I've been thinking an alternate or a function which takes request, coz these functions doesn't accept body too.

Also for each type of extraction we've to keep exposing a function. Rather

r, err := http.NewRequest(method, url, body)
resp, err := assert.HTTPSuccess(r)
assert.Equal(t, "some-data", resp.Body.String())
assert.True(t, resp.Header.Contains("key", "val"))
...

it would be a new set of functions, probably others could comment, because i haven't used much of HTTP functions, as i write those custom. These function has more params and feels like just a wrapper around making request and parsing or reading headers (which could be done by a struct).
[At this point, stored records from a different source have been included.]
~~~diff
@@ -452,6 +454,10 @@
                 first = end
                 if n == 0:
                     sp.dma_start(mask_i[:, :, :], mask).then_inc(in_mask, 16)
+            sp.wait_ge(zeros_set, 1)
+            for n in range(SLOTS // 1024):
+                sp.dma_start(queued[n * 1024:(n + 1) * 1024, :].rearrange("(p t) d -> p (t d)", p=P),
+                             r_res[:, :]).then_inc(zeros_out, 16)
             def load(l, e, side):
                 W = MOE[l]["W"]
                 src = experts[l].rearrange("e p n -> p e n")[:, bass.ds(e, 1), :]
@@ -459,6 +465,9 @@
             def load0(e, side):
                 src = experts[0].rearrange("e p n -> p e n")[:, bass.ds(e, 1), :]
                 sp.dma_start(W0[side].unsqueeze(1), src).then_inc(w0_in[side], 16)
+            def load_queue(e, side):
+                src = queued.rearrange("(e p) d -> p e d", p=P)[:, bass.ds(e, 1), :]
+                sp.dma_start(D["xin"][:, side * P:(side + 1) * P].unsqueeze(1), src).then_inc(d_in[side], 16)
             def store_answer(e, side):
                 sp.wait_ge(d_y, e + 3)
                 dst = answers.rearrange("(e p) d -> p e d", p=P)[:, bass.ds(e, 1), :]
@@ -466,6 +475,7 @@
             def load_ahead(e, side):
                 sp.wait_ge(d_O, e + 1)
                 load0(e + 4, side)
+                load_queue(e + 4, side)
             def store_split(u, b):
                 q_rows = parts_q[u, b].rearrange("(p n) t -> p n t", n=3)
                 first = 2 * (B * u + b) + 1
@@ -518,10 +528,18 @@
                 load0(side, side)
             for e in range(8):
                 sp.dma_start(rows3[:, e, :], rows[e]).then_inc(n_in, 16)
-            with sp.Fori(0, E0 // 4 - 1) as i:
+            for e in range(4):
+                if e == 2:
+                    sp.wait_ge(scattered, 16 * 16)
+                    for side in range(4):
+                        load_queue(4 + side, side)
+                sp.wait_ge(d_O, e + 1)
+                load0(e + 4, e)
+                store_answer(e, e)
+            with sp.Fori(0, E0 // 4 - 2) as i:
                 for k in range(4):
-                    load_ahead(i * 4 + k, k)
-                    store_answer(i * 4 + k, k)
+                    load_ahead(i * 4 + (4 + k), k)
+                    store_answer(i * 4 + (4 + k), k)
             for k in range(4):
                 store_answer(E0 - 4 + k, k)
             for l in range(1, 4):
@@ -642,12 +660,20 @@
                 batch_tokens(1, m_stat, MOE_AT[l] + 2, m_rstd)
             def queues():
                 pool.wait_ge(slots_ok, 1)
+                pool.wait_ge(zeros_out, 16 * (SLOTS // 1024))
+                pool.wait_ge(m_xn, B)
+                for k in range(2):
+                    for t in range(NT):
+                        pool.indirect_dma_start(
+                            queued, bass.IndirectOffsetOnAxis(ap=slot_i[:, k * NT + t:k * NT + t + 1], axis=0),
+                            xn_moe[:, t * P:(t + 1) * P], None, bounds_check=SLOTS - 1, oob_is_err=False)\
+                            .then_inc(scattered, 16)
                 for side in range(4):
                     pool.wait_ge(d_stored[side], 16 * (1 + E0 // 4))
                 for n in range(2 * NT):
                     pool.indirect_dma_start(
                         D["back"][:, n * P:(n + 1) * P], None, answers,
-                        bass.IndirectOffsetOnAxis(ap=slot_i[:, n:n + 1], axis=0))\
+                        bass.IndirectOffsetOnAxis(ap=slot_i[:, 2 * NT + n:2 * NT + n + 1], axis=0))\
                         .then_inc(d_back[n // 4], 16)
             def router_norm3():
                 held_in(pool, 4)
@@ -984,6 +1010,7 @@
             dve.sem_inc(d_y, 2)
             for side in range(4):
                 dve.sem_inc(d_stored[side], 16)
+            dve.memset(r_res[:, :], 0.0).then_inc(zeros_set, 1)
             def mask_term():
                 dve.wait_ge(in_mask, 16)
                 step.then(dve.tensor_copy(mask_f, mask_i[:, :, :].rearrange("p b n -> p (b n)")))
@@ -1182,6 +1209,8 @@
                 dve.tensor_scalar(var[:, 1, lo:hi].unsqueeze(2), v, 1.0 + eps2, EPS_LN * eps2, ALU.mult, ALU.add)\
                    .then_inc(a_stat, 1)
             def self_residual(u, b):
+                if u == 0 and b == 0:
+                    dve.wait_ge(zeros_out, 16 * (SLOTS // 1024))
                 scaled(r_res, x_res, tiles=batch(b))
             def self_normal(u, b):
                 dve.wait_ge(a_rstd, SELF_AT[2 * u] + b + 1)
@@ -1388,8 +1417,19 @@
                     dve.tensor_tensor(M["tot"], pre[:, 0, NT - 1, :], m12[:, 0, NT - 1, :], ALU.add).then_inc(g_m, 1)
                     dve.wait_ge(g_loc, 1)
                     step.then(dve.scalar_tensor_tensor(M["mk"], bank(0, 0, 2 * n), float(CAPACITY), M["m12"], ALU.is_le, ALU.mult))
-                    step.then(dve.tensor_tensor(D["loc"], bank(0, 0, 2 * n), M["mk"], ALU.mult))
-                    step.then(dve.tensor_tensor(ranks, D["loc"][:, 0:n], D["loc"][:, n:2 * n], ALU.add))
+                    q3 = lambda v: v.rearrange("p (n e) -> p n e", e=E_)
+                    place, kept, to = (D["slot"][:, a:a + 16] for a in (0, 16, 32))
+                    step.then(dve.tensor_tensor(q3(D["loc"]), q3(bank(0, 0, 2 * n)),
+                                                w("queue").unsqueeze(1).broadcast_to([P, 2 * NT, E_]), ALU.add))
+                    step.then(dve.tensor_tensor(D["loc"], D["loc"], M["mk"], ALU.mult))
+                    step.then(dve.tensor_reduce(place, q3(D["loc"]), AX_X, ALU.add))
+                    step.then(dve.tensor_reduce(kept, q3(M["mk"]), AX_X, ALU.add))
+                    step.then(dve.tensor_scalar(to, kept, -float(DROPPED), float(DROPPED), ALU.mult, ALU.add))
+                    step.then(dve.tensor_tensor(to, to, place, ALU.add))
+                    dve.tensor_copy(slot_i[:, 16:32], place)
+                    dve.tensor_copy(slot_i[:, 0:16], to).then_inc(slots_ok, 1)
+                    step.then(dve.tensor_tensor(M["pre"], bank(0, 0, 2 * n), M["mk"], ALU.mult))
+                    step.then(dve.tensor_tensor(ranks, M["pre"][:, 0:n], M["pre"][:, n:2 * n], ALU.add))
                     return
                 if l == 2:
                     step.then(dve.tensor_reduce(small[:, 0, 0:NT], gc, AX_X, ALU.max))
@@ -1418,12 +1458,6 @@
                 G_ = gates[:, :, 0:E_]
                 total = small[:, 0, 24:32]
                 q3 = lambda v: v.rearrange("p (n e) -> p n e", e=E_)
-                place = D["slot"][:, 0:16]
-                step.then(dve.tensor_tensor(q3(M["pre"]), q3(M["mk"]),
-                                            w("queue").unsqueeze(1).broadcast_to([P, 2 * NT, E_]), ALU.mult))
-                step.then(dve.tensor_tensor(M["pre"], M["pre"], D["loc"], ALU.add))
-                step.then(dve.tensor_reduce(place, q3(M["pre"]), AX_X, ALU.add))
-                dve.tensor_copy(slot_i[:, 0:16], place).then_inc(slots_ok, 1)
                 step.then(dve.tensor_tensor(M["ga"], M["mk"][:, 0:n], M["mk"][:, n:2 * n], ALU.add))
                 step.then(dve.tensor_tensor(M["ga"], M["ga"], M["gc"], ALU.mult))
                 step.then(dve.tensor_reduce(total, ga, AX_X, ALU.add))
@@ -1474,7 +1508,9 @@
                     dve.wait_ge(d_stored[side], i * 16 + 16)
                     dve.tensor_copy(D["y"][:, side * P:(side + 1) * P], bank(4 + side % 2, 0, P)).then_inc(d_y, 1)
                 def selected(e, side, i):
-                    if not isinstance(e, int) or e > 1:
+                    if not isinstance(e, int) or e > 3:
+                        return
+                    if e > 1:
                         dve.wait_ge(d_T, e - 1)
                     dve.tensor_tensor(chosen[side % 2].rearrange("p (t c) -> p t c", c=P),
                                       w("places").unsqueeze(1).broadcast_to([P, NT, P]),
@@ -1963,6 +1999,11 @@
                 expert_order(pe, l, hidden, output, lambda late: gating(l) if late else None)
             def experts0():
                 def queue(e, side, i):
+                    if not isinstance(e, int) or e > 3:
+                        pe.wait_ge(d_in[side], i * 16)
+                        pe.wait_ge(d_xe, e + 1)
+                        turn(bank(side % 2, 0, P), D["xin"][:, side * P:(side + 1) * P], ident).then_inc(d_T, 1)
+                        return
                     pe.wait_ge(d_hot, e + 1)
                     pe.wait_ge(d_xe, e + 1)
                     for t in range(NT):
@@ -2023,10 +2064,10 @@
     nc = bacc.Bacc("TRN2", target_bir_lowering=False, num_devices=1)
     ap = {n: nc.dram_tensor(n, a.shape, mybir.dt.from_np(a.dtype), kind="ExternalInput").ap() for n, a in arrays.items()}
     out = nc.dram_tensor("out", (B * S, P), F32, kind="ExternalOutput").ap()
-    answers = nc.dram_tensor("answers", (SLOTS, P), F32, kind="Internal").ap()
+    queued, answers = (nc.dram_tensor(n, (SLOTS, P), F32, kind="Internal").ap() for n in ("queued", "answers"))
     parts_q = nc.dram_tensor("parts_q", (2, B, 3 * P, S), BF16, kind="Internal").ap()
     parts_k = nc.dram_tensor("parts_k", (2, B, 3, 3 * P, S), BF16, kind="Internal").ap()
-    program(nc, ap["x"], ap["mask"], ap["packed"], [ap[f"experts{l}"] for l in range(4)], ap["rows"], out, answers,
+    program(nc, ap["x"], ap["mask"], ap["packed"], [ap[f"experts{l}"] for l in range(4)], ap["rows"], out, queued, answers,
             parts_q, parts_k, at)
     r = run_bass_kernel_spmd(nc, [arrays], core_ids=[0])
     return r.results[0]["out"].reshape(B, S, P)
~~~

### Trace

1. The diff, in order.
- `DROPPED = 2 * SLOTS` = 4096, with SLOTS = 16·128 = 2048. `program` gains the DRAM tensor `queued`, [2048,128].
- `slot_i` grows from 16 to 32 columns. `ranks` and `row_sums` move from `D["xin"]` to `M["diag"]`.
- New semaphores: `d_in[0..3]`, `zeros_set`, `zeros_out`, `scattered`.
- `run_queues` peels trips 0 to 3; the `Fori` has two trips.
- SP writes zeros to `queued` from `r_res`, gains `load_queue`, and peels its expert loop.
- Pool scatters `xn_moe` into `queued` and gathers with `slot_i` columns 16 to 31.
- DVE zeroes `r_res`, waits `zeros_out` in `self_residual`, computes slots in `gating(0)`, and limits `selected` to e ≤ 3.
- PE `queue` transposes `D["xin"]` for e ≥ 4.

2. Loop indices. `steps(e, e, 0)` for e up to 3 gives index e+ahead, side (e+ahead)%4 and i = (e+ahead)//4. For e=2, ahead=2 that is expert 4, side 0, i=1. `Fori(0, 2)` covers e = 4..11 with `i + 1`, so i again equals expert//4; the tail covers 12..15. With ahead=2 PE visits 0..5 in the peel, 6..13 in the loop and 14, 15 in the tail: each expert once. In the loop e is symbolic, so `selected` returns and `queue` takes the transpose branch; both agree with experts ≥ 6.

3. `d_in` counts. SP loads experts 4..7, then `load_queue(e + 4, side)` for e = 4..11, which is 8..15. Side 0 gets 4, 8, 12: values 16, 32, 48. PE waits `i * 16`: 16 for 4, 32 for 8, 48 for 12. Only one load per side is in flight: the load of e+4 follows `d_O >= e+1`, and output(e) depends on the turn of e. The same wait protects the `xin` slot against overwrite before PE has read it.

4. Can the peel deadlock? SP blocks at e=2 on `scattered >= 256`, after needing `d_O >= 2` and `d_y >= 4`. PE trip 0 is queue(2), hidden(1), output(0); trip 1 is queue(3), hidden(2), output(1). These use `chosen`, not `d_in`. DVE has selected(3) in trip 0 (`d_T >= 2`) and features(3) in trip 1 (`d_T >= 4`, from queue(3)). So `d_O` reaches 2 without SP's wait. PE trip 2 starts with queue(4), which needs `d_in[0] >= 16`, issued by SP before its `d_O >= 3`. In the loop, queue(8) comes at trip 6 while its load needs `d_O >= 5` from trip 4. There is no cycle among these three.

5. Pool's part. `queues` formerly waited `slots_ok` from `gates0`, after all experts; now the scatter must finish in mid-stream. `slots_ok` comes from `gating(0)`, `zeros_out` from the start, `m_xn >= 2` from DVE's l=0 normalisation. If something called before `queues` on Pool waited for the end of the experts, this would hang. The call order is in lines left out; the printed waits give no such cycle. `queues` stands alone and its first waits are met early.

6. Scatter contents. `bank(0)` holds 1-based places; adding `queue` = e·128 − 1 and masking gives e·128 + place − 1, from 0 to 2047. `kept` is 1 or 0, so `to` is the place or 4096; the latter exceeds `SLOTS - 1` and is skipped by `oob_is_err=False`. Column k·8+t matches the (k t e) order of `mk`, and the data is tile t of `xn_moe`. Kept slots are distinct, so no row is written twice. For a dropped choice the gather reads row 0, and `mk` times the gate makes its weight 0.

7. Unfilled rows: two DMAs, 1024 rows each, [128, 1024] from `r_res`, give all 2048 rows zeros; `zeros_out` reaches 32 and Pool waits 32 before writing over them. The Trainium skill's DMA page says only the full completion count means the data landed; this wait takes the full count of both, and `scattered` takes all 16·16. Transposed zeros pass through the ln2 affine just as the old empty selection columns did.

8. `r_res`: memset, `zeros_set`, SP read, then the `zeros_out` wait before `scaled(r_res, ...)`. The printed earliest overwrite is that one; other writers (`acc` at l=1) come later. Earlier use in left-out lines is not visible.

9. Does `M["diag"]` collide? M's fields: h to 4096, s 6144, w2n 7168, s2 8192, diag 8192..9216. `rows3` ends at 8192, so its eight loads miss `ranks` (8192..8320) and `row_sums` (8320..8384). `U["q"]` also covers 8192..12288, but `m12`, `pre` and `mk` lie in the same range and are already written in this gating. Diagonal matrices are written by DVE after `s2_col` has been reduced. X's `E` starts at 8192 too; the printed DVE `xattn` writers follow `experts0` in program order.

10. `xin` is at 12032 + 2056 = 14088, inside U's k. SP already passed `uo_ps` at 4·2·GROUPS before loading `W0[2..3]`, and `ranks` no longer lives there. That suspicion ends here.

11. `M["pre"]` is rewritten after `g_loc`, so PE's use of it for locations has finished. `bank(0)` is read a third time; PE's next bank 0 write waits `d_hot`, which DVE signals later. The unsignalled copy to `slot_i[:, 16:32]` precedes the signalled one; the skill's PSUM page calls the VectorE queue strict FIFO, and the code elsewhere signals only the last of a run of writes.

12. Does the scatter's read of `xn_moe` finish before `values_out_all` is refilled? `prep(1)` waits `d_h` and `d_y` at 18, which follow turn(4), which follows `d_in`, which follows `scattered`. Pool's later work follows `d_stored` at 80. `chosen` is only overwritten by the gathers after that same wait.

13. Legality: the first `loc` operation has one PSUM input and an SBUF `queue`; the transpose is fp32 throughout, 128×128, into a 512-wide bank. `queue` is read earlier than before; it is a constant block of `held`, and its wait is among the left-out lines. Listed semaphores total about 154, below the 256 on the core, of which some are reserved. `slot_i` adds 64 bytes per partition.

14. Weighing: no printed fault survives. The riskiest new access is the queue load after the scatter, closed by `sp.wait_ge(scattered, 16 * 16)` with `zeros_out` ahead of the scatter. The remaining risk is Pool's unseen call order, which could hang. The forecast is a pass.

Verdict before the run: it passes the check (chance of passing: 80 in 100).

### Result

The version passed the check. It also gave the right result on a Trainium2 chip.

mattgen88 commented 6 years ago

The usefulness of the HTTP functions seems to fall a bit short. If your handler requires reading headers, they won't work for you. If you need to send something in the body, same problem.

KrzysztofMadejski commented 4 years ago

The project I'm working on have quite a lot of tests for http handlers. I was thinking as well to create an abstraction layer to make tests definitions simpler. What do you think about below approach?

func TestListJobs_CreatJob(t *testing.T) {
  // on the first line we define what we call
  t.Run("List: no jobs", call(ListJobsHandler()).GET("/jobs?sort=-date")
  // then what we expect
    .Assert().Status(httpStatusOK).ContentType("application/json").Header("Allow-Origin: *").JsonBody(`[]`)).JsonConformsTo([]*models.Job)

  // similarly for a POST 
  t.Run("POST a job", call(CreateJobHandler()).POST("/jobs").JsonBody(`{}`).SetContextValue(UsernameKey, username)
    .Assert() // etc
  )
}

So I guess the addition would be to allow chaining to offer more flexibility to create request and not to repeat code, and also to add new methods for checking results.

UPDATE: I moved my comment to a new issue #809

KrzysztofMadejski commented 4 years ago

I'm working on my proposition here: https://github.com/KrzysztofMadejski/testify-handlers

KrzysztofMadejski commented 4 years ago

@mattgen88 @falkerson @devdinu You could try my lib for testing http handlers: https://gitlab.com/gotests/handlertest

Matovidlo commented 12 months ago

@devdinu Would it be good idea that I create PR to support override of HTTP headers and HTTP body which is not supported?

I would like to use only this library to test HTTP handlers and do not include n testing frameworks for n purposes.